Task to complete =
Output all of the material once more, so that every line matches the original exactly.

Record extracts =
++++++++
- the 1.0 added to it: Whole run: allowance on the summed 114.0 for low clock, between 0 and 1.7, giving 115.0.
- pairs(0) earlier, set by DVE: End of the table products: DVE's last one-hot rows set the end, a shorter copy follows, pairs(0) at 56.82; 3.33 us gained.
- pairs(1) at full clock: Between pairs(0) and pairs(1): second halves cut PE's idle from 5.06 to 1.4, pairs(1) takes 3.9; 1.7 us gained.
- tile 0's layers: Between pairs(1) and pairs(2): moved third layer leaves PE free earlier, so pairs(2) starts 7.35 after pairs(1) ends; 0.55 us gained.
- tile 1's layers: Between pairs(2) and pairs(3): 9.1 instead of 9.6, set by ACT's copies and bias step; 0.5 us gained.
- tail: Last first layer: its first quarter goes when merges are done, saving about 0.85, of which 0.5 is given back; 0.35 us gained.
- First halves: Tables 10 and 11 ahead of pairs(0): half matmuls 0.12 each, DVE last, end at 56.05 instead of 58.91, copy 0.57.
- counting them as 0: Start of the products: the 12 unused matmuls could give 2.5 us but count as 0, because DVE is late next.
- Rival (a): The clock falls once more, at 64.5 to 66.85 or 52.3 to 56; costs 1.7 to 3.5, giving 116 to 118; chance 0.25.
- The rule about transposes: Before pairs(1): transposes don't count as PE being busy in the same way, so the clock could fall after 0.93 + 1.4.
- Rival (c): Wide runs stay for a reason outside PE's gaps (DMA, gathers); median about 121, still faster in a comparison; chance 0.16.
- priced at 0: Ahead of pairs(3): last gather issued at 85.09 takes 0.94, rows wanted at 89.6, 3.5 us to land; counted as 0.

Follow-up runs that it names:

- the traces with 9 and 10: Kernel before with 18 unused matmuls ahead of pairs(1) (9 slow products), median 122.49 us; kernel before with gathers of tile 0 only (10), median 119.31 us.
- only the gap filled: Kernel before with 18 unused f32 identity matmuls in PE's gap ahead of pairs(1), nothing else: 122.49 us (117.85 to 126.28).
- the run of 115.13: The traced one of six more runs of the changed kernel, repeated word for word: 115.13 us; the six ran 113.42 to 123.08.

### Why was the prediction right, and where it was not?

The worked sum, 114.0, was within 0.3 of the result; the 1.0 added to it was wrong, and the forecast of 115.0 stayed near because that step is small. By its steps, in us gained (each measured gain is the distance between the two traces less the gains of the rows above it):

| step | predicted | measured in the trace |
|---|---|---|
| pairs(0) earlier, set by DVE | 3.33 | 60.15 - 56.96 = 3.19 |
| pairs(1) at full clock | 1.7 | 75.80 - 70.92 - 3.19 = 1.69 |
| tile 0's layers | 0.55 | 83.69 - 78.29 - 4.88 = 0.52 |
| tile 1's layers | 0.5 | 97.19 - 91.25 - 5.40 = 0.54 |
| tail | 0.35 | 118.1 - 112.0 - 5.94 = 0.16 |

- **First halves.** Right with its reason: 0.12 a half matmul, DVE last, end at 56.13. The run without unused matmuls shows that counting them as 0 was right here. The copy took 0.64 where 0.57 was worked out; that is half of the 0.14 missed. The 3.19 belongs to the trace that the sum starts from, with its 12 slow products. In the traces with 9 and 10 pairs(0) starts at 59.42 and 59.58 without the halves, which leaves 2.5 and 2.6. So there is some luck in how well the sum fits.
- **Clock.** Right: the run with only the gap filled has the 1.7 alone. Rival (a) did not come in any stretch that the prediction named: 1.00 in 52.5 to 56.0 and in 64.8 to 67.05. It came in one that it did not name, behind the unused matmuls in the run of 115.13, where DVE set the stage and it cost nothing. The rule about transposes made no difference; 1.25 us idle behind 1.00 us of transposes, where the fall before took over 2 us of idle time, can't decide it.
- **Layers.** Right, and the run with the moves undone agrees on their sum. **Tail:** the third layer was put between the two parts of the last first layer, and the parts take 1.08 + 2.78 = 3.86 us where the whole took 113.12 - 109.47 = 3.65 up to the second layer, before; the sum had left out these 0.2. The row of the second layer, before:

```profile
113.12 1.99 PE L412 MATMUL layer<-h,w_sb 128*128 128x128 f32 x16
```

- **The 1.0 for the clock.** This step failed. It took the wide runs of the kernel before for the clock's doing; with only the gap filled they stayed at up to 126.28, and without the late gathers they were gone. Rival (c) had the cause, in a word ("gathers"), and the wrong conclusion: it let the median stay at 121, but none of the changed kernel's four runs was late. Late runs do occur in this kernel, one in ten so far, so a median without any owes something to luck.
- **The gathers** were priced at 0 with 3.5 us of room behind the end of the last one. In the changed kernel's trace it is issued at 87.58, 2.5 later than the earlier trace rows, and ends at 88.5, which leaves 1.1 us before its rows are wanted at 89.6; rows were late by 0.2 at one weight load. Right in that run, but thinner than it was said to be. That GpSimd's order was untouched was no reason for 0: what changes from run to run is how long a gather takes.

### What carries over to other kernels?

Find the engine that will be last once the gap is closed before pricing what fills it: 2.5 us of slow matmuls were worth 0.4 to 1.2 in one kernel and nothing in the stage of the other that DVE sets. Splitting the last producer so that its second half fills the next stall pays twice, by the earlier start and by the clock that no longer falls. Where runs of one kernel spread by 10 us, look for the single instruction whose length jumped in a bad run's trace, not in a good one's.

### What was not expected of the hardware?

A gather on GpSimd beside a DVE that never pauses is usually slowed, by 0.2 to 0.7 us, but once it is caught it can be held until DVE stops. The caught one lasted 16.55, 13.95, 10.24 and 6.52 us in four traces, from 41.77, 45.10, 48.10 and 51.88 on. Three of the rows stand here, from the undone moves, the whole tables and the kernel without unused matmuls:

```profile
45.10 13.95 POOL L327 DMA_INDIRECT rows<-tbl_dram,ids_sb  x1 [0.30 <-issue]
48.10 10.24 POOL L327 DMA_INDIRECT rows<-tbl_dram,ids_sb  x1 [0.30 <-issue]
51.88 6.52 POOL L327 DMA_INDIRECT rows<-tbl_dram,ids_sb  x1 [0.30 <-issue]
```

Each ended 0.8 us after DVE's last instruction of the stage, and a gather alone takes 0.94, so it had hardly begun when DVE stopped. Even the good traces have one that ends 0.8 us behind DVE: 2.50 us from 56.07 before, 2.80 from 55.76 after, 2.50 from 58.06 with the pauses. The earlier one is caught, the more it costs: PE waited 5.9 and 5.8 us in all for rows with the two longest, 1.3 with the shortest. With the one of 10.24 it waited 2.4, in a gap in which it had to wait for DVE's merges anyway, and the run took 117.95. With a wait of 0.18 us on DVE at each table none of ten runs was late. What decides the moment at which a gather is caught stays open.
++++++++
Answer to the problem =
- the 1.0 added to it: Whole run: allowance on the summed 114.0 for low clock, between 0 and 1.7, giving 115.0.
- pairs(0) earlier, set by DVE: End of the table products: DVE's last one-hot rows set the end, a shorter copy follows, pairs(0) at 56.82; 3.33 us gained.
- pairs(1) at full clock: Between pairs(0) and pairs(1): second halves cut PE's idle from 5.06 to 1.4, pairs(1) takes 3.9; 1.7 us gained.
- tile 0's layers: Between pairs(1) and pairs(2): moved third layer leaves PE free earlier, so pairs(2) starts 7.35 after pairs(1) ends; 0.55 us gained.
- tile 1's layers: Between pairs(2) and pairs(3): 9.1 instead of 9.6, set by ACT's copies and bias step; 0.5 us gained.
- tail: Last first layer: its first quarter goes when merges are done, saving about 0.85, of which 0.5 is given back; 0.35 us gained.
- First halves: Tables 10 and 11 ahead of pairs(0): half matmuls 0.12 each, DVE last, end at 56.05 instead of 58.91, copy 0.57.
- counting them as 0: Start of the products: the 12 unused matmuls could give 2.5 us but count as 0, because DVE is late next.
- Rival (a): The clock falls once more, at 64.5 to 66.85 or 52.3 to 56; costs 1.7 to 3.5, giving 116 to 118; chance 0.25.
- The rule about transposes: Before pairs(1): transposes don't count as PE being busy in the same way, so the clock could fall after 0.93 + 1.4.
- Rival (c): Wide runs stay for a reason outside PE's gaps (DMA, gathers); median about 121, still faster in a comparison; chance 0.16.
- priced at 0: Ahead of pairs(3): last gather issued at 85.09 takes 0.94, rows wanted at 89.6, 3.5 us to land; counted as 0.

Follow-up runs that it names:

- the traces with 9 and 10: Kernel before with 18 unused matmuls ahead of pairs(1) (9 slow products), median 122.49 us; kernel before with gathers of tile 0 only (10), median 119.31 us.
- only the gap filled: Kernel before with 18 unused f32 identity matmuls in PE's gap ahead of pairs(1), nothing else: 122.49 us (117.85 to 126.28).
- the run of 115.13: The traced one of six more runs of the changed kernel, repeated word for word: 115.13 us; the six ran 113.42 to 123.08.

### Why was the prediction right, and where it was not?

The worked sum, 114.0, was within 0.3 of the result; the 1.0 added to it was wrong, and the forecast of 115.0 stayed near because that step is small. By its steps, in us gained (each measured gain is the distance between the two traces less the gains of the rows above it):

| step | predicted | measured in the trace |
|---|---|---|
| pairs(0) earlier, set by DVE | 3.33 | 60.15 - 56.96 = 3.19 |
| pairs(1) at full clock | 1.7 | 75.80 - 70.92 - 3.19 = 1.69 |
| tile 0's layers | 0.55 | 83.69 - 78.29 - 4.88 = 0.52 |
| tile 1's layers | 0.5 | 97.19 - 91.25 - 5.40 = 0.54 |
| tail | 0.35 | 118.1 - 112.0 - 5.94 = 0.16 |

- **First halves.** Right with its reason: 0.12 a half matmul, DVE last, end at 56.13. The run without unused matmuls shows that counting them as 0 was right here. The copy took 0.64 where 0.57 was worked out; that is half of the 0.14 missed. The 3.19 belongs to the trace that the sum starts from, with its 12 slow products. In the traces with 9 and 10 pairs(0) starts at 59.42 and 59.58 without the halves, which leaves 2.5 and 2.6. So there is some luck in how well the sum fits.
- **Clock.** Right: the run with only the gap filled has the 1.7 alone. Rival (a) did not come in any stretch that the prediction named: 1.00 in 52.5 to 56.0 and in 64.8 to 67.05. It came in one that it did not name, behind the unused matmuls in the run of 115.13, where DVE set the stage and it cost nothing. The rule about transposes made no difference; 1.25 us idle behind 1.00 us of transposes, where the fall before took over 2 us of idle time, can't decide it.
- **Layers.** Right, and the run with the moves undone agrees on their sum. **Tail:** the third layer was put between the two parts of the last first layer, and the parts take 1.08 + 2.78 = 3.86 us where the whole took 113.12 - 109.47 = 3.65 up to the second layer, before; the sum had left out these 0.2. The row of the second layer, before:

```profile
113.12 1.99 PE L412 MATMUL layer<-h,w_sb 128*128 128x128 f32 x16
```

- **The 1.0 for the clock.** This step failed. It took the wide runs of the kernel before for the clock's doing; with only the gap filled they stayed at up to 126.28, and without the late gathers they were gone. Rival (c) had the cause, in a word ("gathers"), and the wrong conclusion: it let the median stay at 121, but none of the changed kernel's four runs was late. Late runs do occur in this kernel, one in ten so far, so a median without any owes something to luck.
- **The gathers** were priced at 0 with 3.5 us of room behind the end of the last one. In the changed kernel's trace it is issued at 87.58, 2.5 later than the earlier trace rows, and ends at 88.5, which leaves 1.1 us before its rows are wanted at 89.6; rows were late by 0.2 at one weight load. Right in that run, but thinner than it was said to be. That GpSimd's order was untouched was no reason for 0: what changes from run to run is how long a gather takes.

### What carries over to other kernels?

Find the engine that will be last once the gap is closed before pricing what fills it: 2.5 us of slow matmuls were worth 0.4 to 1.2 in one kernel and nothing in the stage of the other that DVE sets. Splitting the last producer so that its second half fills the next stall pays twice, by the earlier start and by the clock that no longer falls. Where runs of one kernel spread by 10 us, look for the single instruction whose length jumped in a bad run's trace, not in a good one's.

### What was not expected of the hardware?

A gather on GpSimd beside a DVE that never pauses is usually slowed, by 0.2 to 0.7 us, but once it is caught it can be held until DVE stops. The caught one lasted 16.55, 13.95, 10.24 and 6.52 us in four traces, from 41.77, 45.10, 48.10 and 51.88 on. Three of the rows stand here, from the undone moves, the whole tables and the kernel without unused matmuls:

```profile
45.10 13.95 POOL L327 DMA_INDIRECT rows<-tbl_dram,ids_sb  x1 [0.30 <-issue]
48.10 10.24 POOL L327 DMA_INDIRECT rows<-tbl_dram,ids_sb  x1 [0.30 <-issue]
51.88 6.52 POOL L327 DMA_INDIRECT rows<-tbl_dram,ids_sb  x1 [0.30 <-issue]
```

Each ended 0.8 us after DVE's last instruction of the stage, and a gather alone takes 0.94, so it had hardly begun when DVE stopped. Even the good traces have one that ends 0.8 us behind DVE: 2.50 us from 56.07 before, 2.80 from 55.76 after, 2.50 from 58.06 with the pauses. The earlier one is caught, the more it costs: PE waited 5.9 and 5.8 us in all for rows with the two longest, 1.3 with the shortest. With the one of 10.24 it waited 2.4, in a gap in which it had to wait for DVE's merges anyway, and the run took 117.95. With a wait of 0.18 us on DVE at each table none of ten runs was late. What decides the moment at which a gather is caught stays open.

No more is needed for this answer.